Of the entries below, return exactly those lines that fall between the one containing "with 24+4 per" and the one containing "4. Layout. The", the two end lines included.

########

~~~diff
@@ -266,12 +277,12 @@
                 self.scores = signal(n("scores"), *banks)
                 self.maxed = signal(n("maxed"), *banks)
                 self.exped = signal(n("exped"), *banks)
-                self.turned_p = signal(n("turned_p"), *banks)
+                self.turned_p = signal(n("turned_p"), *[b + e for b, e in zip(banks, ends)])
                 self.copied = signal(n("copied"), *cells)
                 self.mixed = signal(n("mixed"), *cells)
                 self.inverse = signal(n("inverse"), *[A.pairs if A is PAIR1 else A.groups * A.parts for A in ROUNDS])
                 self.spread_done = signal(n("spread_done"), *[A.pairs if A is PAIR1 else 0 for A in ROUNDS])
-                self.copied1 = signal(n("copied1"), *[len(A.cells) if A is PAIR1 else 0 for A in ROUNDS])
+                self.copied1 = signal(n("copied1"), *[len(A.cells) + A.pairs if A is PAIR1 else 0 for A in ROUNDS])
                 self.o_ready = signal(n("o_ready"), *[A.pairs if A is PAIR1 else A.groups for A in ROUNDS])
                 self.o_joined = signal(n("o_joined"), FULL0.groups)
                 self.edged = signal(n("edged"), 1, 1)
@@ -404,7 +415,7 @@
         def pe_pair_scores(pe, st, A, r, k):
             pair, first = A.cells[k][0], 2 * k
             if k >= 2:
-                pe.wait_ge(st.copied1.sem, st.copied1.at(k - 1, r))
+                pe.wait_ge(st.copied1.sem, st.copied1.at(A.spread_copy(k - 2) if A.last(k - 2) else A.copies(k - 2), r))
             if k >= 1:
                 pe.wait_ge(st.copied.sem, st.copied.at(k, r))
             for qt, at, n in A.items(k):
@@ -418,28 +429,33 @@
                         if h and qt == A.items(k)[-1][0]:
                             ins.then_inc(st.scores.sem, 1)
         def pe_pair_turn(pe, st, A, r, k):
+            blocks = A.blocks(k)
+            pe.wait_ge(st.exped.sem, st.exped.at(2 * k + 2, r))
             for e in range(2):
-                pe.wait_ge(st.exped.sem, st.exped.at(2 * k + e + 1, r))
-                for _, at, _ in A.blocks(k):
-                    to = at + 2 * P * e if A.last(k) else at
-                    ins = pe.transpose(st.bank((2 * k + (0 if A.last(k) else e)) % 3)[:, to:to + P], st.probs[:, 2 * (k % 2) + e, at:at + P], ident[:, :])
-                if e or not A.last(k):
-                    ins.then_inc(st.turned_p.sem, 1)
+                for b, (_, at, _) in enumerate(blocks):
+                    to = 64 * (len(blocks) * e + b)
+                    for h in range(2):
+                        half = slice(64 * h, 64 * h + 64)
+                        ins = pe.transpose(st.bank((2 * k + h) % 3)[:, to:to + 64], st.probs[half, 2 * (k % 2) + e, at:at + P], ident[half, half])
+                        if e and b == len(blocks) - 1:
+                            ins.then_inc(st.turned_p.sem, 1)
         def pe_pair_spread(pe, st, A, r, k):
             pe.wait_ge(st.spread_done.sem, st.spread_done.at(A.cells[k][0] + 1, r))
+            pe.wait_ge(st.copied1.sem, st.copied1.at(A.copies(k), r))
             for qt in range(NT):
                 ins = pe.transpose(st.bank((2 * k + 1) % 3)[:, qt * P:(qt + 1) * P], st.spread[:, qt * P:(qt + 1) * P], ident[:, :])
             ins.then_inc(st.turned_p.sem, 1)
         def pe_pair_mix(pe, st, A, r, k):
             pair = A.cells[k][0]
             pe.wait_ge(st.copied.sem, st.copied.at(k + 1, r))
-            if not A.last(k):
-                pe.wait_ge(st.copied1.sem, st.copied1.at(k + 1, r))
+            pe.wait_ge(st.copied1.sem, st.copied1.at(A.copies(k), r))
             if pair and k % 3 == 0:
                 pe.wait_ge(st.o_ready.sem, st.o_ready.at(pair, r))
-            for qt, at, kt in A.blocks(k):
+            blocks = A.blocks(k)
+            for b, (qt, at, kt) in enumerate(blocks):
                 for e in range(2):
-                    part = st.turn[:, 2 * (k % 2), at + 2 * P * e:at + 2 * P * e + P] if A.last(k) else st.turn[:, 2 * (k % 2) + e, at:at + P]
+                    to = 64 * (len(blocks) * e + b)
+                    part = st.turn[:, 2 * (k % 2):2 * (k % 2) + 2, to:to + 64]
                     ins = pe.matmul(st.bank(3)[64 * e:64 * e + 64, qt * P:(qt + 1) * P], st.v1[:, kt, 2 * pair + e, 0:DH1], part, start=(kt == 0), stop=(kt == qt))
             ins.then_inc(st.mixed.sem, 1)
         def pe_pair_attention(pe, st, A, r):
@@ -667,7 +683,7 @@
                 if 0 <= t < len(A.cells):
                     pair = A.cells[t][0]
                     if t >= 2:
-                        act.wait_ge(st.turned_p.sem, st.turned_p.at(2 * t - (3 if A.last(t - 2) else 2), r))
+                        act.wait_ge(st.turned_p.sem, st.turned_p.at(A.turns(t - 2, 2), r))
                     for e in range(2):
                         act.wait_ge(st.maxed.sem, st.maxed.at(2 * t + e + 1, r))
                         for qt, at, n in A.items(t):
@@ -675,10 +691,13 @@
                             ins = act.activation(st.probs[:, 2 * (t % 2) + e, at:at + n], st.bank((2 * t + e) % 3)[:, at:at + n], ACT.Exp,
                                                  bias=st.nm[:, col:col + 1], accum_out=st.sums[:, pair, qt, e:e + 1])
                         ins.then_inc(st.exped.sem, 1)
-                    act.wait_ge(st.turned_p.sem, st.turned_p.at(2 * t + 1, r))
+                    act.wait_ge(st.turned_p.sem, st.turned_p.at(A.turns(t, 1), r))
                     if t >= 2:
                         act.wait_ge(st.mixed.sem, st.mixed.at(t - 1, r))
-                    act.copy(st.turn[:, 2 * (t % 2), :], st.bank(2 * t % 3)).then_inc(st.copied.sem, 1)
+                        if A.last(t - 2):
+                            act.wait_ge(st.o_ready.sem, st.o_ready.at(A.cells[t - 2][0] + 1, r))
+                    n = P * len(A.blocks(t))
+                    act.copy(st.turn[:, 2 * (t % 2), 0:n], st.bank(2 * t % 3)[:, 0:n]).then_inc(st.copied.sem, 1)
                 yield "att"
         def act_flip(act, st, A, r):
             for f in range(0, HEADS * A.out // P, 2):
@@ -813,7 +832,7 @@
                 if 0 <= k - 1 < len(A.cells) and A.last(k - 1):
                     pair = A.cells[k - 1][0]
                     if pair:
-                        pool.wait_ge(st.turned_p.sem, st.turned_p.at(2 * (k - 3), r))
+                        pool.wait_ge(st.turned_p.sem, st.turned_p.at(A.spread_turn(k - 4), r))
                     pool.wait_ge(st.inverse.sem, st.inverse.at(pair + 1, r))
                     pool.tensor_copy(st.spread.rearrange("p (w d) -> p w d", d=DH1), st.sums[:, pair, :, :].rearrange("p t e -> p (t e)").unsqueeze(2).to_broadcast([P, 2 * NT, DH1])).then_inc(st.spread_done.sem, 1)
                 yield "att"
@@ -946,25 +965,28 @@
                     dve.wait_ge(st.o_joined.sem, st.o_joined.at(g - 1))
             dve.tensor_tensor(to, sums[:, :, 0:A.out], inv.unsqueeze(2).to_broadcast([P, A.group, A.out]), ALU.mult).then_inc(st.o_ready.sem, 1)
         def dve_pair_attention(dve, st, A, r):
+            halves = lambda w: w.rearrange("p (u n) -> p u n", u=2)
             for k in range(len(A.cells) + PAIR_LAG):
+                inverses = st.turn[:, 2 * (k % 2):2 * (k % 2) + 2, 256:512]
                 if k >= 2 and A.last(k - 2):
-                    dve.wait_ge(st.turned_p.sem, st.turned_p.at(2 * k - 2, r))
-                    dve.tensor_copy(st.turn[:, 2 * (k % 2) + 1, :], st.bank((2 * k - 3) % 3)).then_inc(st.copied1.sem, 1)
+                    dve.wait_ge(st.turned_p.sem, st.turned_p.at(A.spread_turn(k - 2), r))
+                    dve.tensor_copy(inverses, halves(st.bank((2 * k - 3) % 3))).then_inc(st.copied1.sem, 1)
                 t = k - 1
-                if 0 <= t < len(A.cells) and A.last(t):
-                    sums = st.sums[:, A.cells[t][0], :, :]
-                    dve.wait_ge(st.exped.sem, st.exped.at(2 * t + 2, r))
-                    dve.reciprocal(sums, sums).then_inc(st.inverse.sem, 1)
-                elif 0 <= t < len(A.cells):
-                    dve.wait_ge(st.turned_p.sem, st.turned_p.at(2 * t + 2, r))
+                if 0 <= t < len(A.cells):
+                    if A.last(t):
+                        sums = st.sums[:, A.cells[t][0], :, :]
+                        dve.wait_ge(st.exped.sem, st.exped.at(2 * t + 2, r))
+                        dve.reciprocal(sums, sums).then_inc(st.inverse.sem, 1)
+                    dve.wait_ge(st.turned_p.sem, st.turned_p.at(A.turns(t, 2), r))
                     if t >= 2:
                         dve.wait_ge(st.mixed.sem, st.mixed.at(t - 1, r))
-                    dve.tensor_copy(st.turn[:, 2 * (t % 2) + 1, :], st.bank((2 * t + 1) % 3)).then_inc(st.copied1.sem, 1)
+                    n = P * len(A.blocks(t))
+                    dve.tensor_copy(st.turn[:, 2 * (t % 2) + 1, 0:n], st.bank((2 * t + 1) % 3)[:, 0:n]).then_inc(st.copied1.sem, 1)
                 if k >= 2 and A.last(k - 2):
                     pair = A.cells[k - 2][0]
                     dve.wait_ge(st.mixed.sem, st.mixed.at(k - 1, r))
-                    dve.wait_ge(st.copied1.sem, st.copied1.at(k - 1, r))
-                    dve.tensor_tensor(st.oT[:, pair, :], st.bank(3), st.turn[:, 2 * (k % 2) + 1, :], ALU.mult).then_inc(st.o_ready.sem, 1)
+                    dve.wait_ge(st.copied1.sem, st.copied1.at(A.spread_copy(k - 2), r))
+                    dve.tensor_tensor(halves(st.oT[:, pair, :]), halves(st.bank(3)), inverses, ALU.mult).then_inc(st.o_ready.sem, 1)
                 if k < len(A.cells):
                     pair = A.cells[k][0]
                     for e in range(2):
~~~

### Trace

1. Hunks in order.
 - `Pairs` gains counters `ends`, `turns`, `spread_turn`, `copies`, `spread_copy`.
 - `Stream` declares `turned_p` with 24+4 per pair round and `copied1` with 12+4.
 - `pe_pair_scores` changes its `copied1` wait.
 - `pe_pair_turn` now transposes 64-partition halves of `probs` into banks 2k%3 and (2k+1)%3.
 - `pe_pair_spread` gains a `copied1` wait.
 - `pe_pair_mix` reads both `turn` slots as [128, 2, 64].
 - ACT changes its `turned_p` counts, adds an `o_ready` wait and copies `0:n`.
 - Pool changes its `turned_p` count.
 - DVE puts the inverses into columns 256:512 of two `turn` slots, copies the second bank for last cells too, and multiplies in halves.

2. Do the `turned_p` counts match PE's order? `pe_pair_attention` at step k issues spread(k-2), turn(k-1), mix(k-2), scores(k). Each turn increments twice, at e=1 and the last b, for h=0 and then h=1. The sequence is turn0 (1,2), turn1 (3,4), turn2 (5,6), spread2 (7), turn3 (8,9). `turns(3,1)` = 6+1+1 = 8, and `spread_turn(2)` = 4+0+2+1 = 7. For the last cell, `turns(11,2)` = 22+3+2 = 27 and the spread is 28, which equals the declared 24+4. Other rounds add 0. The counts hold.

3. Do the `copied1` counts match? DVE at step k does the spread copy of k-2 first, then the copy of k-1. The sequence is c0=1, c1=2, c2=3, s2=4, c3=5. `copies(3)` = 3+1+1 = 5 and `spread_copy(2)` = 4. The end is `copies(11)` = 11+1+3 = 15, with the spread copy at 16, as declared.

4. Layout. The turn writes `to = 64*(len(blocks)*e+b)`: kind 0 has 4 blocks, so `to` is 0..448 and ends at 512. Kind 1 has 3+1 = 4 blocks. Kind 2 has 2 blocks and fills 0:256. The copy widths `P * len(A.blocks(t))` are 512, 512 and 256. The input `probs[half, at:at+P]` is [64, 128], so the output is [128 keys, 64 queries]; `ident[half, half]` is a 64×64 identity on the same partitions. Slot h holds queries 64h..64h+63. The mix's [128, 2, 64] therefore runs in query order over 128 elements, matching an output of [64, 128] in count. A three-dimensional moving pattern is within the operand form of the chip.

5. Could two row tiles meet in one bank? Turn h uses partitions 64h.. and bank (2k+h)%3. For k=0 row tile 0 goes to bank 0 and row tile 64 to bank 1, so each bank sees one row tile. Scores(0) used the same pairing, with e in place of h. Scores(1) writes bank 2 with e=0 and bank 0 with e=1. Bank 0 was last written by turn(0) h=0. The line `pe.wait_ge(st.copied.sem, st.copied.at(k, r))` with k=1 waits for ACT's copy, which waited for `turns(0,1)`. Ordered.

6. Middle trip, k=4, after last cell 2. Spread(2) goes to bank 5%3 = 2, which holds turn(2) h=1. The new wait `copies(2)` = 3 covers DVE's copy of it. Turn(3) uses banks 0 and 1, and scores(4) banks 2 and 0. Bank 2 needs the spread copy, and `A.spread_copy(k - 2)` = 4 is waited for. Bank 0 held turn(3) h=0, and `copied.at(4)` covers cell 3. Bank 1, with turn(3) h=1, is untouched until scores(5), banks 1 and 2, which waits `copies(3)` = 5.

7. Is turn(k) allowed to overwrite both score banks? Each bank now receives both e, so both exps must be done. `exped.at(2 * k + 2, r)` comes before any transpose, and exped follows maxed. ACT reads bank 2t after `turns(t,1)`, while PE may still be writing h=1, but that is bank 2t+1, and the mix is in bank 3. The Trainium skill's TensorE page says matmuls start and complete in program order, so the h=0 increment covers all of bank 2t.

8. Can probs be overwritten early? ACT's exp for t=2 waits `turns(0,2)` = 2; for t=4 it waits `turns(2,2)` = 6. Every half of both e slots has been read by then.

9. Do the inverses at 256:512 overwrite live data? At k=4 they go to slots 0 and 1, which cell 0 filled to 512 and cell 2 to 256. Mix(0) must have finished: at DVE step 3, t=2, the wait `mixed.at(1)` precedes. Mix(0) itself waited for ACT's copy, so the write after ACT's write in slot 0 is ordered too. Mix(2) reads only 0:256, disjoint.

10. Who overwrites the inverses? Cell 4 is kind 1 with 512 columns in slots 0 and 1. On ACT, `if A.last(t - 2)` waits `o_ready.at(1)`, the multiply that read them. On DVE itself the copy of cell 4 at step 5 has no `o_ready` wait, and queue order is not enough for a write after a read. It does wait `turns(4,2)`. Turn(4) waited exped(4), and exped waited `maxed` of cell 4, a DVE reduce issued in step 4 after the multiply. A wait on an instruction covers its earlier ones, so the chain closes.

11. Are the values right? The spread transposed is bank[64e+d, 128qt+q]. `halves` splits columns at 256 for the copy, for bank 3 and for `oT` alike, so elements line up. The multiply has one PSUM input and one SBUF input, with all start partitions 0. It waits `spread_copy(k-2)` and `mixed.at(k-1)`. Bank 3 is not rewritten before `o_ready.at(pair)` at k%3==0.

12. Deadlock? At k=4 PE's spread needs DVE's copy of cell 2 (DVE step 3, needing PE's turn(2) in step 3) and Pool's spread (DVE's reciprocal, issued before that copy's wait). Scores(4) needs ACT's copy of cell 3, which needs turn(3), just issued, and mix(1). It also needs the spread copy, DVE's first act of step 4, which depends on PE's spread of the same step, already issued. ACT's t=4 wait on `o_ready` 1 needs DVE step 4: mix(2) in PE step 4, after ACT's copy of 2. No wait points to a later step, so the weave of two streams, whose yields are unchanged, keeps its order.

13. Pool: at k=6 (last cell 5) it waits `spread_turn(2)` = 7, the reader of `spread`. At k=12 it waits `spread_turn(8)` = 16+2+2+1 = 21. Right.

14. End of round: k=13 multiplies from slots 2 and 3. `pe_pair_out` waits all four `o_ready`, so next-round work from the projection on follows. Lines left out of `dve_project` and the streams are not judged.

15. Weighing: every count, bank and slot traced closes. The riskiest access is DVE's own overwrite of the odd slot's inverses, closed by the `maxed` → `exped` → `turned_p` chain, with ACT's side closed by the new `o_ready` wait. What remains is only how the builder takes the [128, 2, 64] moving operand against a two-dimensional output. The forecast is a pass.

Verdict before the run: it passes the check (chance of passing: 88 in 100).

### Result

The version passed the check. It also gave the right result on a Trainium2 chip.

########

TASK RESPONSE ::
 - `Stream` declares `turned_p` with 24+4 per pair round and `copied1` with 12+4.
 - `pe_pair_scores` changes its `copied1` wait.
 - `pe_pair_turn` now transposes 64-partition halves of `probs` into banks 2k%3 and (2k+1)%3.
 - `pe_pair_spread` gains a `copied1` wait.
 - `pe_pair_mix` reads both `turn` slots as [128, 2, 64].
 - ACT changes its `turned_p` counts, adds an `o_ready` wait and copies `0:n`.
 - Pool changes its `turned_p` count.
 - DVE puts the inverses into columns 256:512 of two `turn` slots, copies the second bank for last cells too, and multiplies in halves.

2. Do the `turned_p` counts match PE's order? `pe_pair_attention` at step k issues spread(k-2), turn(k-1), mix(k-2), scores(k). Each turn increments twice, at e=1 and the last b, for h=0 and then h=1. The sequence is turn0 (1,2), turn1 (3,4), turn2 (5,6), spread2 (7), turn3 (8,9). `turns(3,1)` = 6+1+1 = 8, and `spread_turn(2)` = 4+0+2+1 = 7. For the last cell, `turns(11,2)` = 22+3+2 = 27 and the spread is 28, which equals the declared 24+4. Other rounds add 0. The counts hold.

3. Do the `copied1` counts match? DVE at step k does the spread copy of k-2 first, then the copy of k-1. The sequence is c0=1, c1=2, c2=3, s2=4, c3=5. `copies(3)` = 3+1+1 = 5 and `spread_copy(2)` = 4. The end is `copies(11)` = 11+1+3 = 15, with the spread copy at 16, as declared.

4. Layout. The turn writes `to = 64*(len(blocks)*e+b)`: kind 0 has 4 blocks, so `to` is 0..448 and ends at 512. Kind 1 has 3+1 = 4 blocks. Kind 2 has 2 blocks and fills 0:256. The copy widths `P * len(A.blocks(t))` are 512, 512 and 256. The input `probs[half, at:at+P]` is [64, 128], so the output is [128 keys, 64 queries]; `ident[half, half]` is a 64×64 identity on the same partitions. Slot h holds queries 64h..64h+63. The mix's [128, 2, 64] therefore runs in query order over 128 elements, matching an output of [64, 128] in count. A three-dimensional moving pattern is within the operand form of the chip.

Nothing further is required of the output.